While illicit fentanyl is shipped directly from China to the United States, most of the drug is first made by cartels in Mexico from precursor ingredients originating from China.  
The destructive capacity of fentanyl, which comes in liquid and powdered form, results in large part from the drug being highly addictive and 50 times more potent than heroin and 100 times more potent than morphine.  
With the potency being so high, even a few specks of powdered fentanyl are enough to kill. Ingesting 2 milligrams of fentanyl can be fatal, meaning 1 gram—about the same as a paper clip—could contain 500 lethal doses.
Authorities estimated in 2018 that the Zheng drug cartel was producing 18 metric tons of fentanyl a week. 
Because fentanyl is so addictive, and such a tiny amount is so powerful, which makes it easy to conceal, drug dealers mix it into other drugs they sell—including cocaine, marijuana, meth, and heroin—to get their customers dependent and needing more which results in steady business, from those who survive. 
Mock sizing of a potentially lethal dose of fentanyl on April 1, 2022. (John Fredricks/The Epoch Times)
Mock sizing of a potentially lethal dose of fentanyl on April 1, 2022. John Fredricks/The Epoch Times
The Rauh family has channeled pain, anguish, and grief into combating the fentanyl scourge.  
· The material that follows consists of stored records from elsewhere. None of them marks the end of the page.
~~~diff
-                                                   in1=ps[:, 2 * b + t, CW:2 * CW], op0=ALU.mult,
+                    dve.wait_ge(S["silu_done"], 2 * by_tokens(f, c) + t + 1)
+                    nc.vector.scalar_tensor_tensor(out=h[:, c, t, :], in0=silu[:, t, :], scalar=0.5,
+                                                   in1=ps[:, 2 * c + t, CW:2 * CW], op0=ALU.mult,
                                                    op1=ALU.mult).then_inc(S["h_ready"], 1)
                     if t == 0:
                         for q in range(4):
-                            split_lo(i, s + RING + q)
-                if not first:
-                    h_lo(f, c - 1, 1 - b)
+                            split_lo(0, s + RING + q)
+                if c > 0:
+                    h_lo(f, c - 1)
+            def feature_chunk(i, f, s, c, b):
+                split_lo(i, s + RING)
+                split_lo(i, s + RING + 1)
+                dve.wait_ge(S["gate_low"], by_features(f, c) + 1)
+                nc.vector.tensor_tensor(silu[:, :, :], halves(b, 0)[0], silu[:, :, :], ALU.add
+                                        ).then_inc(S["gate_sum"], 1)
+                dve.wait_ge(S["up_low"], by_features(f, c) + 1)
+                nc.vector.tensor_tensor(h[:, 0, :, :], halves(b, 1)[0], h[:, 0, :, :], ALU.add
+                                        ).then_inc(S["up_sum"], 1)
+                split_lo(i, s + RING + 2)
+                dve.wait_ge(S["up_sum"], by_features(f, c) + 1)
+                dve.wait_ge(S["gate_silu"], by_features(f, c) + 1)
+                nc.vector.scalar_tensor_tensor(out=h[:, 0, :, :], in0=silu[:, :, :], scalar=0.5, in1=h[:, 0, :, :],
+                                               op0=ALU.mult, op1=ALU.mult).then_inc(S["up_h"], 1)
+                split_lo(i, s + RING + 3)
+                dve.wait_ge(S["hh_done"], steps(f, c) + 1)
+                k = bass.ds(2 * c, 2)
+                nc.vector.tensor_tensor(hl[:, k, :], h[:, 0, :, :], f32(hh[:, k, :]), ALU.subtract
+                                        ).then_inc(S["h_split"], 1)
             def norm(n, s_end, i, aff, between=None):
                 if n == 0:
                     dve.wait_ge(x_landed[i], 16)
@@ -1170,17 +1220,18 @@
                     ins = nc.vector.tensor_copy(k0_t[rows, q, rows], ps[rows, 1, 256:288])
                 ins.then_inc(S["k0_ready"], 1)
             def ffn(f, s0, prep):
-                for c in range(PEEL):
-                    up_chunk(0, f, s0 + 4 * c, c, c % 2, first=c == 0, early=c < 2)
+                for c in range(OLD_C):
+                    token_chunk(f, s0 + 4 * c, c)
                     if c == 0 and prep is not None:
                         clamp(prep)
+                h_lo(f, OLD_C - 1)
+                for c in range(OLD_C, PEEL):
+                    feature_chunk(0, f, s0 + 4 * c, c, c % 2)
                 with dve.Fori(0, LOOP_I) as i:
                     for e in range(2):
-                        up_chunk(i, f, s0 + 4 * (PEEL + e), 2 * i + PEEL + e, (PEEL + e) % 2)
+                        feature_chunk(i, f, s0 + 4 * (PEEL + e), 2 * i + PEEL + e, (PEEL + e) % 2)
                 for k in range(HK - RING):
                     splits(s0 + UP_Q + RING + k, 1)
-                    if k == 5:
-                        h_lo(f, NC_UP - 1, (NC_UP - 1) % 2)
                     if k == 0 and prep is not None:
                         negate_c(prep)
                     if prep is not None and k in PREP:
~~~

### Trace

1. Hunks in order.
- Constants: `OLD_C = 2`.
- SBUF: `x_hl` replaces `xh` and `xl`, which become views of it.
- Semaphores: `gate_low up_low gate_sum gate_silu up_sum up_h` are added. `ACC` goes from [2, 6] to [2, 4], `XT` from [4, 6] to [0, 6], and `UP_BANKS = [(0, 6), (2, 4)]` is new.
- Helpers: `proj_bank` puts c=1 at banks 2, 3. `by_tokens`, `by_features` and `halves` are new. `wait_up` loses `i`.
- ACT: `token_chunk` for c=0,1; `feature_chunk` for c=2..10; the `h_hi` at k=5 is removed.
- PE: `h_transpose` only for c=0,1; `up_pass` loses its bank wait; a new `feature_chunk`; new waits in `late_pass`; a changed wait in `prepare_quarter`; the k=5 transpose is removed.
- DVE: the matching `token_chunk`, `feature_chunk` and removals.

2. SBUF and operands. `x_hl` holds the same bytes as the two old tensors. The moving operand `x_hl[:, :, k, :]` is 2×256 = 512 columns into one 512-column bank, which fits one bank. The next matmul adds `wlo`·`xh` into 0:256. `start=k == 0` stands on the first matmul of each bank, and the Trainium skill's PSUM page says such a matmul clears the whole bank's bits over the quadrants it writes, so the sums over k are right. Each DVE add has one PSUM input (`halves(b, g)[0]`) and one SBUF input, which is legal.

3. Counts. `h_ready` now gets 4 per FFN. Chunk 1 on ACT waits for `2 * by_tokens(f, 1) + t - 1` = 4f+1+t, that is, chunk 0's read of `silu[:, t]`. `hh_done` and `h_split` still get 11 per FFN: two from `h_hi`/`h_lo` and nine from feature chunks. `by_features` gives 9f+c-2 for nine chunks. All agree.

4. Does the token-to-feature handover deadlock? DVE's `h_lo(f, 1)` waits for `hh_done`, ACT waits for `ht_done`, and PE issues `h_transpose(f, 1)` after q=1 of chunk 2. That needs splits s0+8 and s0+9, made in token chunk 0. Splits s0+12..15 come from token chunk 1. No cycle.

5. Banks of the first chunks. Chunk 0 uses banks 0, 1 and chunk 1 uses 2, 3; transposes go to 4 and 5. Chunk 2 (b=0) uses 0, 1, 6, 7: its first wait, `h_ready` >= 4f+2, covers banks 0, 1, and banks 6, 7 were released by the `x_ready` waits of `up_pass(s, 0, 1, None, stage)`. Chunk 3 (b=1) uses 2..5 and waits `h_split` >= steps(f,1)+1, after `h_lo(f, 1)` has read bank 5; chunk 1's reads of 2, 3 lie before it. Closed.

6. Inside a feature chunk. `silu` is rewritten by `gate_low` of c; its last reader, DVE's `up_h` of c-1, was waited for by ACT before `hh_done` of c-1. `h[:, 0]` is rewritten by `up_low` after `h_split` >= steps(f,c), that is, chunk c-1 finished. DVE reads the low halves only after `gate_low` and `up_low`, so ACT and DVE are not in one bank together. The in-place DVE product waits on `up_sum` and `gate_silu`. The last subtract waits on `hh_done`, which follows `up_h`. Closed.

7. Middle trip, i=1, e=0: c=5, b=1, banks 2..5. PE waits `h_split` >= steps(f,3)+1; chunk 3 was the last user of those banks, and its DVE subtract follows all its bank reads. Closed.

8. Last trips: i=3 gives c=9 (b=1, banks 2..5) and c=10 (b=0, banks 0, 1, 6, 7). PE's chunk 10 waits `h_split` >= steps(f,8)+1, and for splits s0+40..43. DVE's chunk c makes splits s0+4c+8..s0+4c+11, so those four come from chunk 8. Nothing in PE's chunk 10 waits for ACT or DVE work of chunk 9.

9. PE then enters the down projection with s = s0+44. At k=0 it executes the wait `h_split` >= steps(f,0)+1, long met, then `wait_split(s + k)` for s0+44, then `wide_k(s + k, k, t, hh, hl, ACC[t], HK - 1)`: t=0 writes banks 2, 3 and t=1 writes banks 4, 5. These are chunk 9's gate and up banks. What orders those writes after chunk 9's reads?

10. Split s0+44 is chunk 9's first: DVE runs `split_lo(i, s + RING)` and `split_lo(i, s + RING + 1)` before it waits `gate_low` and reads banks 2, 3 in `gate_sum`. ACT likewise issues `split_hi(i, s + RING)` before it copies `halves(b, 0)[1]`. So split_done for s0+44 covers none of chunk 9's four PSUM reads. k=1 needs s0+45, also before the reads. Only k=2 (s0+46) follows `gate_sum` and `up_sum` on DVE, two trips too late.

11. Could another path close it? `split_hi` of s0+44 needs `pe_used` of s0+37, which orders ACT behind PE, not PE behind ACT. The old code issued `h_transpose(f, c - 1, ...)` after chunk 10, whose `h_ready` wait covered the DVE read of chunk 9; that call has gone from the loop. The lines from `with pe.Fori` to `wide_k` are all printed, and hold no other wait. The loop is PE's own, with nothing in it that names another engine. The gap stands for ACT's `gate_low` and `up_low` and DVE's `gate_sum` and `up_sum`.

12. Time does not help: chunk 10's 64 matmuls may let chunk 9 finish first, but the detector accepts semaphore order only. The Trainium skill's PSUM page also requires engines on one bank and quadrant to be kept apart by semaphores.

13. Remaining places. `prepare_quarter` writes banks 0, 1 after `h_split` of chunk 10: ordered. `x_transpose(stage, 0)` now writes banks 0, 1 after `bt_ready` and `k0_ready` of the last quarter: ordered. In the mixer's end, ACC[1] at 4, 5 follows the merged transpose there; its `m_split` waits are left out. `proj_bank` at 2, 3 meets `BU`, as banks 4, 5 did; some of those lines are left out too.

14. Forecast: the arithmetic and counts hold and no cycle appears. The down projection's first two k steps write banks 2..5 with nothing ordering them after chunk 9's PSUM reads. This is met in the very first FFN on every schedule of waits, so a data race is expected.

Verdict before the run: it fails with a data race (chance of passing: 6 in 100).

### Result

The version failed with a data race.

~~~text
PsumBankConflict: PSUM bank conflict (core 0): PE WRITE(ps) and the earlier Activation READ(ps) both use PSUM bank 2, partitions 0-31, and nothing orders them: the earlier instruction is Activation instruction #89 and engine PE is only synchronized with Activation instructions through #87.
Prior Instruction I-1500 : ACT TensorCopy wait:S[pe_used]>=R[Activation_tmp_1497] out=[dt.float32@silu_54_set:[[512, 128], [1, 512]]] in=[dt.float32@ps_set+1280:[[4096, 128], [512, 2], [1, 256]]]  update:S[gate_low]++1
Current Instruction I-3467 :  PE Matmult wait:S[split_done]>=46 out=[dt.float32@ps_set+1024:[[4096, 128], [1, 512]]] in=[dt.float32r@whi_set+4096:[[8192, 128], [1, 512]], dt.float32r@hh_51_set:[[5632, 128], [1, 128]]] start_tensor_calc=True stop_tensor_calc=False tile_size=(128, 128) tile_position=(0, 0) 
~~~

The family founded Families Against Fentanyl, a nonprofit organization that pursues a national integrated campaign that includes government affairs and filing of legislation, a petition, research, media relations, building an official coalition, and a billboard campaign. 
Families Against Fentanyl and its work have been featured on many national news outlets. 
Included in and fundamental to the work of Families Against Fentanyl is an effort to get fentanyl officially recognized by the federal government as a “weapon of mass destruction,” a designation that the organization says will “empower the U.S. to cut off the supply of this poison before it reaches our borders.” 
Speaking to the nature of the fentanyl epidemic and its impact on America, James Ruah said: “This is a well-planned attack that’s been going on for some time.”
He also said that if any money were paid on the lawsuit, it “could be used against these cartels and this blight that’s attacking the United States.”